Patent
Ülkemizde alınan patentlerin sayısının azlığından yakınılıyor. Peki, patent almak kimin işi olmalı? Genel kanı patent almanın akademik ortamın işi olduğu. Ben öyle düşünmüyorum. Çünkü akademik dünyadan çıkan temel yetkinliklere bir sanayi uygulaması olmadan patent alınamıyor. Bunu sınamak için bir deneme yaptım: Bir müşterim için geliştirdiğim uzaktan çıplak el ile kumanda tekniğini sizlerle paylaşmıştım (04.04.2011). Bu uygulamada, beden dili sözcüklerinin kullanışlılığı prensibi üzerine, alınamayacağını bile bile patent başvurusunda bulundum. Patent bürosu, “bunun patentini prensip hali ile alamayız, sanayiye uygulamasını göstermeliyiz” diye olumsuz sonuç verdi. Kısaca, bir temel yetkinliği bir ürüne bağlamadan patentini alamıyorlar.
Üniversite hocalarımız, bir yandan öğrenci yetiştirecekler, bir yandan araştırma yapacaklar, bir yandan da bu araştırma sonuçlarını sanayie uygulayarak patent alacaklar. İş yükü insafsızlık sınırına doğru gidiyor. Patent alma görevini, ürün tasarlayan sanayiye bıraksak, bu sefer de sanayinin çoğunun yapılanmamış olması nedeniyle buradan istenen sonuç çıkmıyor.
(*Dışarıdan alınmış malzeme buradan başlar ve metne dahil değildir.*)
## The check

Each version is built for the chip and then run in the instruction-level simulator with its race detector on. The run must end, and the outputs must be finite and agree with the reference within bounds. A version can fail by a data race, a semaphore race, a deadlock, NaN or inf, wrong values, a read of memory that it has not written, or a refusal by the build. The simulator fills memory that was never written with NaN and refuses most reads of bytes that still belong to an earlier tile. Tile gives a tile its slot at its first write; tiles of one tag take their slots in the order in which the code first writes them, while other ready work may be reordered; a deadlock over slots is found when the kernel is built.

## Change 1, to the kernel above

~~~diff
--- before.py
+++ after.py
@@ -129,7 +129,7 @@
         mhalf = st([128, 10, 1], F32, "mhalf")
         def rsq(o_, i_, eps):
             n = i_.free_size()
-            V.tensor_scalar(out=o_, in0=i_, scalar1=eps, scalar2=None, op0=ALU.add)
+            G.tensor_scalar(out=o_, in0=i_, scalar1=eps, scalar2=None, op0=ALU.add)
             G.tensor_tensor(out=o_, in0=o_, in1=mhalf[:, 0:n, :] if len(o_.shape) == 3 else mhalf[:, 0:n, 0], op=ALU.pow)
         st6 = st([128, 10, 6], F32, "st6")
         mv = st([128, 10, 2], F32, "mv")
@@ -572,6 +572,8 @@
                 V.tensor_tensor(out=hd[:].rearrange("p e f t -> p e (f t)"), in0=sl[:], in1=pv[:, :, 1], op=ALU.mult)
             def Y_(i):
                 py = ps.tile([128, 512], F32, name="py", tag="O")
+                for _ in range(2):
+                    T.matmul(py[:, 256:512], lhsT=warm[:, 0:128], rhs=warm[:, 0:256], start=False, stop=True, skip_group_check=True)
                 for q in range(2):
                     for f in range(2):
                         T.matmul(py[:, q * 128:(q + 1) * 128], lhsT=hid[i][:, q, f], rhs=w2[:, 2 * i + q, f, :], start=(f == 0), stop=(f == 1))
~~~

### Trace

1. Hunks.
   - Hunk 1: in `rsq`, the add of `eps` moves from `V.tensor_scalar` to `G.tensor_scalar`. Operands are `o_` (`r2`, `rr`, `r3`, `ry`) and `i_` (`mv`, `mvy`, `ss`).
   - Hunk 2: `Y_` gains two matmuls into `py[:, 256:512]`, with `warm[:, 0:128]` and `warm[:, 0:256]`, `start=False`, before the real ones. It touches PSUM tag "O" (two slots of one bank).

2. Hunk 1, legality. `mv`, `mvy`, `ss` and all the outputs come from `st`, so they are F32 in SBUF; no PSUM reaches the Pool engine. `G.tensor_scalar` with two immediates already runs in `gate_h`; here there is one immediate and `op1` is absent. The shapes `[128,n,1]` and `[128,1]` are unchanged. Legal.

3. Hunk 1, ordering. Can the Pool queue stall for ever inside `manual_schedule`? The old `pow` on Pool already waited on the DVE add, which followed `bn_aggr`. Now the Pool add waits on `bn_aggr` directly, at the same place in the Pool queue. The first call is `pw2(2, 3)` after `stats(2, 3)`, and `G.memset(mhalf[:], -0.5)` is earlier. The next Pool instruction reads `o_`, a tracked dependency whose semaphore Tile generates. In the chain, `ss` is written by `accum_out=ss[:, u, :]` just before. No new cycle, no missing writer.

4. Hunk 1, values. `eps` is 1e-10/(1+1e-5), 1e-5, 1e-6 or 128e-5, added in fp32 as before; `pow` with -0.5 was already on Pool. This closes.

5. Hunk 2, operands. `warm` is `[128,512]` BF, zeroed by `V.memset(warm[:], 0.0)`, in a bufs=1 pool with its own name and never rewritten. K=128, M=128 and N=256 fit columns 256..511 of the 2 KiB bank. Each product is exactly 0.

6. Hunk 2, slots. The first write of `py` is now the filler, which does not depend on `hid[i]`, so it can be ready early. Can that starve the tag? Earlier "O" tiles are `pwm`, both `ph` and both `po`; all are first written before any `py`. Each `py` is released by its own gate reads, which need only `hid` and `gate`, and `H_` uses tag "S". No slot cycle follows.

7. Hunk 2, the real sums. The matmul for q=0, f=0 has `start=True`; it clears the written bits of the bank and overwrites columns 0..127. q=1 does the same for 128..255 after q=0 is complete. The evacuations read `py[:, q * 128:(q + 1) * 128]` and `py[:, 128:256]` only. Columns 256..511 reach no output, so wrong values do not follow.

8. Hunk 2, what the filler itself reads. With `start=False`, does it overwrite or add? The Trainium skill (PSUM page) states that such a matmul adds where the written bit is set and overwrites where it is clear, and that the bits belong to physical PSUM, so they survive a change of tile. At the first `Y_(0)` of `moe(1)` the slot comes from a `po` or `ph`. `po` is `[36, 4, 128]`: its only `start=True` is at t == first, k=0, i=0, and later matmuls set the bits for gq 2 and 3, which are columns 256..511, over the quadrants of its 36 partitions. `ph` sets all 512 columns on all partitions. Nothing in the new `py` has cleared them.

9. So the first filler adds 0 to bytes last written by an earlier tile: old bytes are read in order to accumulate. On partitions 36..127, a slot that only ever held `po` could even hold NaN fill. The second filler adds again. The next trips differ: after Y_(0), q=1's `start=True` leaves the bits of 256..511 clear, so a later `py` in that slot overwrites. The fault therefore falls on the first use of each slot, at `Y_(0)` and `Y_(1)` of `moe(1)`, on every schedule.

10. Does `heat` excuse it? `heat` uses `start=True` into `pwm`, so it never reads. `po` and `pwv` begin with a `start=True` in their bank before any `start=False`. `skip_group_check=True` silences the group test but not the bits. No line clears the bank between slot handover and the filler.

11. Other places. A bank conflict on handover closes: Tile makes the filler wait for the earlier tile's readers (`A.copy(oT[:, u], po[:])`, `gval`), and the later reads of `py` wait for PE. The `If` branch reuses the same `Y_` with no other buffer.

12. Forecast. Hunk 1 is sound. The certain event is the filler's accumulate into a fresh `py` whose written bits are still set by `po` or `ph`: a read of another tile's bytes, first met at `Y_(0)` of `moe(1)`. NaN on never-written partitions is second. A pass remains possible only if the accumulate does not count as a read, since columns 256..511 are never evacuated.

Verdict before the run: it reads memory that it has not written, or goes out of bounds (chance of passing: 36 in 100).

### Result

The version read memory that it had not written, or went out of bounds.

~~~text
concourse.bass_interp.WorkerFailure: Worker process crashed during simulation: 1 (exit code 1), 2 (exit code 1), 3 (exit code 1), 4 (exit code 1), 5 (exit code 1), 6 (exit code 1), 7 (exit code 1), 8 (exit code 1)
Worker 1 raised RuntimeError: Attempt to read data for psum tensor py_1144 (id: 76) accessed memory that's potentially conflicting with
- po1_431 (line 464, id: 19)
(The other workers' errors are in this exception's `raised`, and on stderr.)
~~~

Şimdi Kalkınma Bakanlığı’nın bir unsuru olan Devlet Planlama Teşkilatı ülke genelinde “Araştırma Merkezleri” kurulması için kaynak yarattı. Kurulan merkezlerden ikisine yazılarımda değinmiştim: TAM (Boğaziçi Üniv.) ve ROTAM (İTÜ). Buralarda amaç, sanayiden aldıkları siparişler ile üniversitelerdeki temel yetkinlikleri değerlendirip bir tasarımda kullanmak ve bir ürün prototipi hazırlamak. Temel yetkinlikler, ister kendi bağlı oldukları üniversitelerden, isterse ilişkide oldukları üniversitelerden gelebilir. Bu merkezlerin işlevi, temel yetkinlikten teknoloji üretmek, dönüşüm yapmak, dönüştürücü olmak. Sanayi burada yaratılan teknolojiyi tıpkı bir yabancı kuruluştan olduğu gibi, transfer edecek. ROTAM’ın tasarımı helikopter TAİ’de deneniyor.
Mezuniyet sonrası burada çalışacaklara (post-grad.) sanayide alabilecekleri kadar ücretle iş sağlandığında çark döner. İşin doğası bu ve buralardan çok patent çıkar.